Elderson (ECB): Climate risks are part of banking supervision, not politics — interview on ESG, Basel IV and shadow banking
The interview is factual and institutionally balanced — Elderson acknowledges progress in the banking sector while flagging persistent risks (shadow banking, Basel IV, climate gaps). The overall tone is constructively cautionary.
- 01ECB Executive Board member Elderson defends integrating climate risks into banking supervision as a legal obligation, not a political choice — climate factors directly affect price stability (2022 Rhine drought added 0.7 pp to food inflation).
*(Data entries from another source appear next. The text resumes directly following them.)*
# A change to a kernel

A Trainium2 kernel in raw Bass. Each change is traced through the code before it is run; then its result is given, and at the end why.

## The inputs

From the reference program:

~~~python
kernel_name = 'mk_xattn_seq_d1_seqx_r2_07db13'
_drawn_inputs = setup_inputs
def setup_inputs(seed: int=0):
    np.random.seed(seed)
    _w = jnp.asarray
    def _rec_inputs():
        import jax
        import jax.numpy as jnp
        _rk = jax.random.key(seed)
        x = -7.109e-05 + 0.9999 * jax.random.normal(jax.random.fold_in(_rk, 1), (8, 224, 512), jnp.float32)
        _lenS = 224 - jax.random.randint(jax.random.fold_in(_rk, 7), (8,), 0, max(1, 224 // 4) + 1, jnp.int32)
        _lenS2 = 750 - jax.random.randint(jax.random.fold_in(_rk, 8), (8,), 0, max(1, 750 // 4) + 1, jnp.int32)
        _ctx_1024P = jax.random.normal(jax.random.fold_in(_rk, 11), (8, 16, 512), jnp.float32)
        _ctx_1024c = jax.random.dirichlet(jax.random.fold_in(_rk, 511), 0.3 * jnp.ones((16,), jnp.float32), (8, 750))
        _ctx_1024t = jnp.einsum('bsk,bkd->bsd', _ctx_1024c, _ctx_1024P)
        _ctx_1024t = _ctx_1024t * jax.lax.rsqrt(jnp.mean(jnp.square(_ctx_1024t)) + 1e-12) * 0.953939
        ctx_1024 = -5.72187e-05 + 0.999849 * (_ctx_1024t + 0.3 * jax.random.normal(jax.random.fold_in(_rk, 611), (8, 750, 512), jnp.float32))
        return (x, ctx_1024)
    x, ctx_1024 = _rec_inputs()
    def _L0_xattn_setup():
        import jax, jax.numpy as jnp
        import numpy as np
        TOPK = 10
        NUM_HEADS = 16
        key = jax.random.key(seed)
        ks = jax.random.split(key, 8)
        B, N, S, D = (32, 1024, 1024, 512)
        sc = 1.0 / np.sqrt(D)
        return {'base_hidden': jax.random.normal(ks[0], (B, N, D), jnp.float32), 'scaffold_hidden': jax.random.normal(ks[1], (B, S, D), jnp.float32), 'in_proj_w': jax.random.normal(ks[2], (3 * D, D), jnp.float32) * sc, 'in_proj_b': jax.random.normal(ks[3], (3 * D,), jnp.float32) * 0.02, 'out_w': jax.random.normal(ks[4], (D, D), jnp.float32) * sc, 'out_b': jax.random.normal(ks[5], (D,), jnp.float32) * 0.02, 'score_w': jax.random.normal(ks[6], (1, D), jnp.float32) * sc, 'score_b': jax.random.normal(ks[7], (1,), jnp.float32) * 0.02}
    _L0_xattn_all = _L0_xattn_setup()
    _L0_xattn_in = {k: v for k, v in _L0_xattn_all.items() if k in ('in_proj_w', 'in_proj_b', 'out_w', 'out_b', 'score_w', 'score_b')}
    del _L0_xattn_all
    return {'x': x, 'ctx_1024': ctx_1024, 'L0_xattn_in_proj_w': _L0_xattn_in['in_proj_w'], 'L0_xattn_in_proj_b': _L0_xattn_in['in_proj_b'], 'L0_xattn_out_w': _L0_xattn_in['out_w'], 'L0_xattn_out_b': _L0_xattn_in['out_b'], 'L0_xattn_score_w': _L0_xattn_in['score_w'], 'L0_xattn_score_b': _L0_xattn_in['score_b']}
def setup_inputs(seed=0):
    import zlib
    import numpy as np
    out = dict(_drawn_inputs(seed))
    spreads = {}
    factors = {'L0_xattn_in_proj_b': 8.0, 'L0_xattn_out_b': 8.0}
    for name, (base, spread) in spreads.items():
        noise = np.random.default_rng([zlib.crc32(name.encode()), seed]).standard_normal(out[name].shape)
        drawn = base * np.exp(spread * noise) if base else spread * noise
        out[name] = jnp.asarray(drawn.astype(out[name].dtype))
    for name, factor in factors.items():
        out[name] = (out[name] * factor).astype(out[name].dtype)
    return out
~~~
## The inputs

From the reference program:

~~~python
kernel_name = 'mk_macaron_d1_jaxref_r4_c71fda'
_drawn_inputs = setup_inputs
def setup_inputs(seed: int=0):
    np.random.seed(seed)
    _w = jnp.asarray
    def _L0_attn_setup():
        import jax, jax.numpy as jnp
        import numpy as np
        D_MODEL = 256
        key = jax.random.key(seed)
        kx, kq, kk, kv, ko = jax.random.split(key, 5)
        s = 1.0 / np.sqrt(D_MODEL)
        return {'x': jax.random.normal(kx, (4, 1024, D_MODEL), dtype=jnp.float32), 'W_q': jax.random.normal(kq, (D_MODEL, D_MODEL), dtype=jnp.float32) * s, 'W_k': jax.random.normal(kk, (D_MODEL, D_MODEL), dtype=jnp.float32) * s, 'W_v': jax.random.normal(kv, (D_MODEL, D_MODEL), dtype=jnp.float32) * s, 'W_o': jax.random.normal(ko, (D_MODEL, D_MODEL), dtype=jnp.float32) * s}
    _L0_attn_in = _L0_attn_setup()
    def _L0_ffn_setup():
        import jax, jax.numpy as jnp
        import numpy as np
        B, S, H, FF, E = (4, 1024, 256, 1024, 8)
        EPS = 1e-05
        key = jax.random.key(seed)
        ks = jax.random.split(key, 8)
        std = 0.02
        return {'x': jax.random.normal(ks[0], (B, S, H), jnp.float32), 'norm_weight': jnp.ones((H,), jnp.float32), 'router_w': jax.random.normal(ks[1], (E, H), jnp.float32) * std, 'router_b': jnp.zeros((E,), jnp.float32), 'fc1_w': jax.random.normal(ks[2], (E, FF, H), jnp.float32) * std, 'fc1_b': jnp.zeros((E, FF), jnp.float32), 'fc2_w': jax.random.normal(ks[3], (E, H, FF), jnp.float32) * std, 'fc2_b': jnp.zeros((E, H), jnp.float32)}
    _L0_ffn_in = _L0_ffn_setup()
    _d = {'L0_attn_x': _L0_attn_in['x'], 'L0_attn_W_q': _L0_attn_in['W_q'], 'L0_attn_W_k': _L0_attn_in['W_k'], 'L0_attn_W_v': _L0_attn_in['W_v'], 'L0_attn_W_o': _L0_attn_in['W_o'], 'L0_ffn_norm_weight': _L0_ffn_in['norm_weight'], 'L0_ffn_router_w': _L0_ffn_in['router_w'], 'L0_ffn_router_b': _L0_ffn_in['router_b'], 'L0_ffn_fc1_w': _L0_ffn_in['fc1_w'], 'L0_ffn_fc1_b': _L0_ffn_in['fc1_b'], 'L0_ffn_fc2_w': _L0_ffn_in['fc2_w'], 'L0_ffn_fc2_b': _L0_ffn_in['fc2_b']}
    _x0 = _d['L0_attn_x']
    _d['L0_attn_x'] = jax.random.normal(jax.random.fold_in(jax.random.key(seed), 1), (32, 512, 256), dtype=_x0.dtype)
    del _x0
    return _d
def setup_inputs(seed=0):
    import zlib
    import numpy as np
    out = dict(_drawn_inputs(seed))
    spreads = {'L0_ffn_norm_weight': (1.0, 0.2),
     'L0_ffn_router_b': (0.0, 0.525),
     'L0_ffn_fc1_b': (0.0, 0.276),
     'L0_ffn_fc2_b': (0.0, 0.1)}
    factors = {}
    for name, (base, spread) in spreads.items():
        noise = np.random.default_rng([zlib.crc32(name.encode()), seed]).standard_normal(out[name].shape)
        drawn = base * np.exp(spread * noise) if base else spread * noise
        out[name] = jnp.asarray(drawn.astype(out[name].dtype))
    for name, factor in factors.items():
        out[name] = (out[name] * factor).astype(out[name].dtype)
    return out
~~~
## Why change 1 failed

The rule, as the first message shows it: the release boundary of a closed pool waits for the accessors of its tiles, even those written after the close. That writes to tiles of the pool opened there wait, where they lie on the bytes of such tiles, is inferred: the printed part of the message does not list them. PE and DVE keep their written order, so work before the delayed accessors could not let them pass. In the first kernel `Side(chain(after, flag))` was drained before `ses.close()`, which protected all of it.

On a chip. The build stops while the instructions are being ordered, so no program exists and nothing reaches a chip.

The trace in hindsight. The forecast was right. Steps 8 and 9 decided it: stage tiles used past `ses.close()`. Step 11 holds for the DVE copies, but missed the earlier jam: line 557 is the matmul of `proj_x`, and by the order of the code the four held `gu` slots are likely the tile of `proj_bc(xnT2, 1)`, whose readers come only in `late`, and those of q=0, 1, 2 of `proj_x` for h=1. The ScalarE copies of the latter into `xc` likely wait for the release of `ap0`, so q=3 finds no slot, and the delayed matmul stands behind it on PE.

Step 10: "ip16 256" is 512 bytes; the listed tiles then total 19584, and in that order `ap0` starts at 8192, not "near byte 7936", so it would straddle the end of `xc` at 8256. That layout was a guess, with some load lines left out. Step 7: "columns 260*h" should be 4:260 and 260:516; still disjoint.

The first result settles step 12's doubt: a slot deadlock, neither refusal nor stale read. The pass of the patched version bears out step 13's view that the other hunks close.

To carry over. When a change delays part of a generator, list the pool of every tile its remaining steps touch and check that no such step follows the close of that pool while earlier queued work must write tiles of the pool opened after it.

- 02Of the 112 banks directly supervised by the ECB, all but two had adequately mapped climate and nature risks by end-2024 — a major improvement from 2019, when only 25% had begun to address this seriously.
- 03Elderson declined to commit to dual interest rates (preferential financing for green projects) but did not rule out structural expansion of instruments as part of the ECB's operational framework review.
- 04Basel IV and international capital requirements are under pressure — the ECB warns against a 'race to the bottom' and stresses the need to complete the banking union, capital markets union and EU Single Market.
- 05The non-bank financial sector (shadow banking) is growing rapidly while supervision lags — the ECB is working internationally to close information gaps and regulatory loopholes.
Portfolios with exposure to European bank equities or mortgage products are a relevant topic for regulatory risk discussions given the ECB's tightening climate supervision stance; shadow banking dynamics and Basel IV pressure are medium-term factors to monitor in bond and credit allocations.
The ECB's stringent climate supervision affects Czech banks operating in the eurozone or under direct ECB oversight; pressure to map climate risks in mortgage lending for flood-prone areas is relevant to the Czech mortgage market. Any introduction of dual rates or expanded collateral rules would affect funding costs for Czech banks and their clients.